There are different strategies. Some employ overwhelming tactics by flooding the area w like return signals. Others look to scatter Doppler waves and return interference.

Anonymous 0 Comments

Police radar guns work by basically shooting out a laser beam and reading the color it comes back in. If you’re moving towards the radar gun, the light coming back will be shifted blue (higher frequency/shorter wavelength). The amount it’s shifted depends precisely on how fast you’re going

Radar jammers basically send a bunch of light at many different frequencies to blind the gun so it cant see the reflected beam

Anonymous 0 Comments

Well, it overloads and area with noise, in order to obfuscate or destroy any signals. Basically it works by sending out a signal and waiting for a response. To “jam” that signal you provide it with too much input so it can’t distinguish the return signal from all the other noise.

Anonymous 0 Comments

Radar signal is a radio wave, which acts very much like waves on water.

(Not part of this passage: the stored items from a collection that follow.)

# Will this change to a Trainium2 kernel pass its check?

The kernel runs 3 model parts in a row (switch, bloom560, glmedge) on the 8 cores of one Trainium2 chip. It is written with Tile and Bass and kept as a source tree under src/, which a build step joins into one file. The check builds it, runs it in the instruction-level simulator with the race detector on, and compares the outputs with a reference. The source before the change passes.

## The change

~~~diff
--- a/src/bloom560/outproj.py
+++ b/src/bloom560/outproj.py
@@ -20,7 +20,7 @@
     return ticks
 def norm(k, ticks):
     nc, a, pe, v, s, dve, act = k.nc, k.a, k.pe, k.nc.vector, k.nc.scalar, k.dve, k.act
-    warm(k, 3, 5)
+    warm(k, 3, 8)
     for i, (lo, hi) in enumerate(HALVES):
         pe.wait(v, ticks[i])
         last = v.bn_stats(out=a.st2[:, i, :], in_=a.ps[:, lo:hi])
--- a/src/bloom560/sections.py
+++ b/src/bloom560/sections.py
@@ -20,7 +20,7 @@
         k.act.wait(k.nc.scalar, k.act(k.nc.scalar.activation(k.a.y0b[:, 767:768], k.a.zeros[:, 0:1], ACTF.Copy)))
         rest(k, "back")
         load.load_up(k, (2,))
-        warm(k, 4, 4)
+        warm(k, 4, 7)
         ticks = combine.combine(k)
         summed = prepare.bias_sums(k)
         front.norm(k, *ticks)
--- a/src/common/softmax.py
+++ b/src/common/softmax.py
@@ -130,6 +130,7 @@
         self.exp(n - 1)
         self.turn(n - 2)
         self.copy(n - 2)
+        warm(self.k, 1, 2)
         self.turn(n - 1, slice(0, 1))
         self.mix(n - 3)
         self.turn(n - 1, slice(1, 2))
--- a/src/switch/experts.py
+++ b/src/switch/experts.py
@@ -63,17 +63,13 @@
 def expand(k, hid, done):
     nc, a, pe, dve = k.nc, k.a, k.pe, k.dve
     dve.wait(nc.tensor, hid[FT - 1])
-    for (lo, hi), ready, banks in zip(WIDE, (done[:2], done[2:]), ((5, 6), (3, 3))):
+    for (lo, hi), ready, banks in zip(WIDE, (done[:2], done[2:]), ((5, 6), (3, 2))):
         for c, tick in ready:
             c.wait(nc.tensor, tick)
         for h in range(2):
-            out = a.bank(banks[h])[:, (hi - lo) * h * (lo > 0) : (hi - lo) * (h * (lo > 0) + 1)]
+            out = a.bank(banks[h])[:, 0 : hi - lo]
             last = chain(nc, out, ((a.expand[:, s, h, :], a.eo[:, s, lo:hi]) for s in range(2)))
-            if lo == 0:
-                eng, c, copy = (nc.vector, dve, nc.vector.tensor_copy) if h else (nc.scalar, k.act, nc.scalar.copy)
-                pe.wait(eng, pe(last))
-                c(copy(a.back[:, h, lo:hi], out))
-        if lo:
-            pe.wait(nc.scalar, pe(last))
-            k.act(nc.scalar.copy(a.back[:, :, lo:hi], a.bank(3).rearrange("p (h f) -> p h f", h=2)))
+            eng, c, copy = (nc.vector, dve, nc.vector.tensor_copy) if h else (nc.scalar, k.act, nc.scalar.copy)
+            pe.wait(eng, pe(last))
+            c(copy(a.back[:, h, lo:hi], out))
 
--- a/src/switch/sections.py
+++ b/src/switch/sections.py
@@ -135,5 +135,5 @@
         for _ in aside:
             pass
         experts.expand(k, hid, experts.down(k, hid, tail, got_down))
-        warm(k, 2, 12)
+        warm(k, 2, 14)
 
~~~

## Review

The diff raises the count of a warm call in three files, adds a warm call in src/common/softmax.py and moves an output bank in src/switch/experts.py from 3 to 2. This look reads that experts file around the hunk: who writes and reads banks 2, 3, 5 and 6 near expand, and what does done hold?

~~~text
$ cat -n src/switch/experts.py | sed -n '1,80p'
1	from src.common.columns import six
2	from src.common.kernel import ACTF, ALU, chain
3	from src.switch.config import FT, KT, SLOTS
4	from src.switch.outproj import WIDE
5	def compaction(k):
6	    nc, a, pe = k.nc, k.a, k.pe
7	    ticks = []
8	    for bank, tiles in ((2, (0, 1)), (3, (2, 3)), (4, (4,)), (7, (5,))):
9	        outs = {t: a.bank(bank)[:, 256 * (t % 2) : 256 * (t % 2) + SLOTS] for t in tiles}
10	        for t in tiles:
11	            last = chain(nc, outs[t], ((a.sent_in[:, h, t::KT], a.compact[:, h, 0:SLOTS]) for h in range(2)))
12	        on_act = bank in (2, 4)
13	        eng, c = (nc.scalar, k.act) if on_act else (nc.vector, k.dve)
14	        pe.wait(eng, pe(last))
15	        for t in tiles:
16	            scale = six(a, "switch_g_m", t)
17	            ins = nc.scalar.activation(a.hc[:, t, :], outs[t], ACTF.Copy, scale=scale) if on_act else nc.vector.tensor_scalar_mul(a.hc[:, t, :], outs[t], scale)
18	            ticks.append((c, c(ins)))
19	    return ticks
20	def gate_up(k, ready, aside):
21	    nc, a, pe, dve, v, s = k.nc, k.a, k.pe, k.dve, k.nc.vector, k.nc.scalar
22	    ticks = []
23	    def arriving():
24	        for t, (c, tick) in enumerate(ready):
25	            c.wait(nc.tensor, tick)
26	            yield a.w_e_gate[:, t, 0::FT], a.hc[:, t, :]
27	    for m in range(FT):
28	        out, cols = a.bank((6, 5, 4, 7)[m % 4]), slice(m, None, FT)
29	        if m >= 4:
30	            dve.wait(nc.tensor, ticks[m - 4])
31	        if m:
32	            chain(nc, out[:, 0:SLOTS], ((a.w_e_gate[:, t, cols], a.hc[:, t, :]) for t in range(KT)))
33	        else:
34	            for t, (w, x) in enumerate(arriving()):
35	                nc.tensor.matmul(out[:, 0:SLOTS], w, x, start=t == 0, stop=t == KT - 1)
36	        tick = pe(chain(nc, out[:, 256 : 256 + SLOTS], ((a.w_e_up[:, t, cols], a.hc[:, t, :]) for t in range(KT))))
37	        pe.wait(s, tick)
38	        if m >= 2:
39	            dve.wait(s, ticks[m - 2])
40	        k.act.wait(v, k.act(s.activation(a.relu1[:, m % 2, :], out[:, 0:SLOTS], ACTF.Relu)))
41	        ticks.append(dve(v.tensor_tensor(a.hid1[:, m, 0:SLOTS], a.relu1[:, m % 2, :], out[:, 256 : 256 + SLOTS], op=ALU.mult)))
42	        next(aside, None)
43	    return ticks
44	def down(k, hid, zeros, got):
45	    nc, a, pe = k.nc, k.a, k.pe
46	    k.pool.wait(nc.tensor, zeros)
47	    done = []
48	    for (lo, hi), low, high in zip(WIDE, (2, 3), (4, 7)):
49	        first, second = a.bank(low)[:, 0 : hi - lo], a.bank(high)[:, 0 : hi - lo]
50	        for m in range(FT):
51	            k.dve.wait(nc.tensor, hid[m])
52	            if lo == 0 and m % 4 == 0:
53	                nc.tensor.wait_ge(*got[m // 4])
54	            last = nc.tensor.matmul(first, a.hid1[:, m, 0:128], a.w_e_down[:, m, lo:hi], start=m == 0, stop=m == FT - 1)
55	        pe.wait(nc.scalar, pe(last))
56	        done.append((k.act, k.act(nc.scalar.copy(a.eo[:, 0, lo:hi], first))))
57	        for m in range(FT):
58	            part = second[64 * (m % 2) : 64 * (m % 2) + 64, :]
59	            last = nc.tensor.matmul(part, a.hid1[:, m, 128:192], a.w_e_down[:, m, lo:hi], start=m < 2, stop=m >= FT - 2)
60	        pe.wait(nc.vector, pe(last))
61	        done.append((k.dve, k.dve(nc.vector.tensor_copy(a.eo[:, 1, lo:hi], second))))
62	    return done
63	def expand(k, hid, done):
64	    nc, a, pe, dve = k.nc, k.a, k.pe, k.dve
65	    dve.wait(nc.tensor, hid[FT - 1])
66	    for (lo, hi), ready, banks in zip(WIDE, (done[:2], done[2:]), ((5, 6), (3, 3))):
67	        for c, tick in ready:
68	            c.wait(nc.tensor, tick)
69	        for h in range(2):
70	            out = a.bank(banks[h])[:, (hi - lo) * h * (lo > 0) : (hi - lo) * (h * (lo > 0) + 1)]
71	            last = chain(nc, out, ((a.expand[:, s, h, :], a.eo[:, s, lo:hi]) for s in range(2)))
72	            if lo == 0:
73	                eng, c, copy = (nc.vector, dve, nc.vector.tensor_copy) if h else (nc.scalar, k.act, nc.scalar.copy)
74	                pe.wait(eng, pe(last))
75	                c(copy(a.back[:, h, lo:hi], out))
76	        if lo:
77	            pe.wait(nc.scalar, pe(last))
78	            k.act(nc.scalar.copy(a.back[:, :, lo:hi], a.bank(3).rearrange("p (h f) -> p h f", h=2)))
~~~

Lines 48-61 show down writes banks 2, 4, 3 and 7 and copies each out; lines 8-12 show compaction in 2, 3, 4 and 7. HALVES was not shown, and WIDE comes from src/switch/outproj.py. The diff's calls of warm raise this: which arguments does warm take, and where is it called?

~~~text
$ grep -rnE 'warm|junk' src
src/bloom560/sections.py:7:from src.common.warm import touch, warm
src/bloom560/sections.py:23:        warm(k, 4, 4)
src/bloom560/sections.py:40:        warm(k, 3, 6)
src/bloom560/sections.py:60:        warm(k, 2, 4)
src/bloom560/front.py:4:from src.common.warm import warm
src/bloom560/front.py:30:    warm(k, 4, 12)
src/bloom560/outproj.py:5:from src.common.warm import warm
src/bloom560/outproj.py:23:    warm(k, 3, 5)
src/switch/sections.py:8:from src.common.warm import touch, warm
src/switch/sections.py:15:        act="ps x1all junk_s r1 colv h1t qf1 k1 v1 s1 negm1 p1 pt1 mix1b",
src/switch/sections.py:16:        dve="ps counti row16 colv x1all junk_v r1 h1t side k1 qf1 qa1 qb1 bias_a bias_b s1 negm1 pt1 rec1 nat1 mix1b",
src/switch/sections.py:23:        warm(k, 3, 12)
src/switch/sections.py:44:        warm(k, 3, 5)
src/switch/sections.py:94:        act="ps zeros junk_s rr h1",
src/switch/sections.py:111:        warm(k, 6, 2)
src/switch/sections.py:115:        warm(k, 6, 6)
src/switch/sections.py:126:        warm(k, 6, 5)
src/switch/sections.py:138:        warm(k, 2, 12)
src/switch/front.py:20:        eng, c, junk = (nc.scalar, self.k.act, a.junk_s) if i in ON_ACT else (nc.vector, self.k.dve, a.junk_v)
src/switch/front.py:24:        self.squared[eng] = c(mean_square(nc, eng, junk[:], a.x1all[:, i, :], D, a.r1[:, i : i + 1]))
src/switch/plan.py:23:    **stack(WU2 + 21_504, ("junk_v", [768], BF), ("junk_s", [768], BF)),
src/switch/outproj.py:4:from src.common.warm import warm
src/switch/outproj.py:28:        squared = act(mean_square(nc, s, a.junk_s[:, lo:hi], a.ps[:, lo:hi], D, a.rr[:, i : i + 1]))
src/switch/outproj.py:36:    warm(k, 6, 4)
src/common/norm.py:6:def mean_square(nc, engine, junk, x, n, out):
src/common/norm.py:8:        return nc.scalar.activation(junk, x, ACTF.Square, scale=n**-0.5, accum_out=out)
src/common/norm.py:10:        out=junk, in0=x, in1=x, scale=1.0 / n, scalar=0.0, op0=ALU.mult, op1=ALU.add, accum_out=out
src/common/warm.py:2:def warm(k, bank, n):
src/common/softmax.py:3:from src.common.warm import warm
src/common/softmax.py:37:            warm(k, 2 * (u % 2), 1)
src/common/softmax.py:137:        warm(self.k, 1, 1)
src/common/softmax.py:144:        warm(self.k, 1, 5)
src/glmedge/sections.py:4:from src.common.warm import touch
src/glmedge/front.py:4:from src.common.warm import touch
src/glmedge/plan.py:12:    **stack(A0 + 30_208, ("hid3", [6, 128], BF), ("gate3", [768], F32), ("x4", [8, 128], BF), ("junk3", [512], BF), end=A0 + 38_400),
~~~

Imagine a perfectly still pool (e.g. indoor one, and you are the first person there). If you drop a ball on one side, you will see waves spread out in pretty circles, and then you will see them bounce off the sides, and some of them will return to the point where you dropped the ball.

Radar picks up those returns and uses them to figure out what’s out there. Unlike the pool, radar can only “see” waves it its actual spot. Think of it as looking at a rubber ducky bobbing up and down in the waves.

Now imagine that your pool had a bunch of kids jump in and start splashing around. Even if they are on the opposite side of the pool, they will make a lot of waves in entire pool, and small waves from your dropped ball will be impossible to see. This is how “signal overloading” works.

“interference” means dropping a second ball into a different part of the pool, to create more waves that aim to confuse whoever is trying to observe the waves from the first ball.

Anonymous 0 Comments

They overload an area with signal, but modern communication systems are really good at selecting signal from noise. Think about a crowded city and how many people are using cell phones, each phone knows how to “listen” for a specific set of signals and ignore all the others. In order to effectively jam signals, these systems have to “listen” to what frequencies are in use, and rapidly create noise before the system switches to another frequency. If the noise is similar to digital signal, it is most effective.

Anonymous 0 Comments

**ELI5**

Radar is like you yelling into a cave and listening for the echo. Imagine doing it. You yell “Echo! Echo!” And you listen for the echo.

And if you’re clever, you realize that the time it takes for you to hear the echo, is related to how deep the cave goes. A longer echo means that the sound traveled further before bouncing back to you.

So you become really good at yelling “Echo” and figuring out just how far the sound went before bouncing.

That’s an ELI5 explanation of how radar works. It sends out signals, and it waits for the echo, and from the echo, it can tell where the bounce came from, how far it is, etc.

So you’re getting really good at this! So you go into a big warehouse, and you want to try out your new ability. You yell “Echo!” and you wait for the echo to come back, so you can guess how big the warehouse is.

But it’s noisy in the warehouse. Too noisy. It’s so noisy that you can’t hear your own echo!

And your buddy who plays pranks on you, he’s next to you playing music on his phone, loudly, and that also makes it difficult for you to hear your echo. If he’d stop playing that loud sound, you might have a chance to hear your own echo.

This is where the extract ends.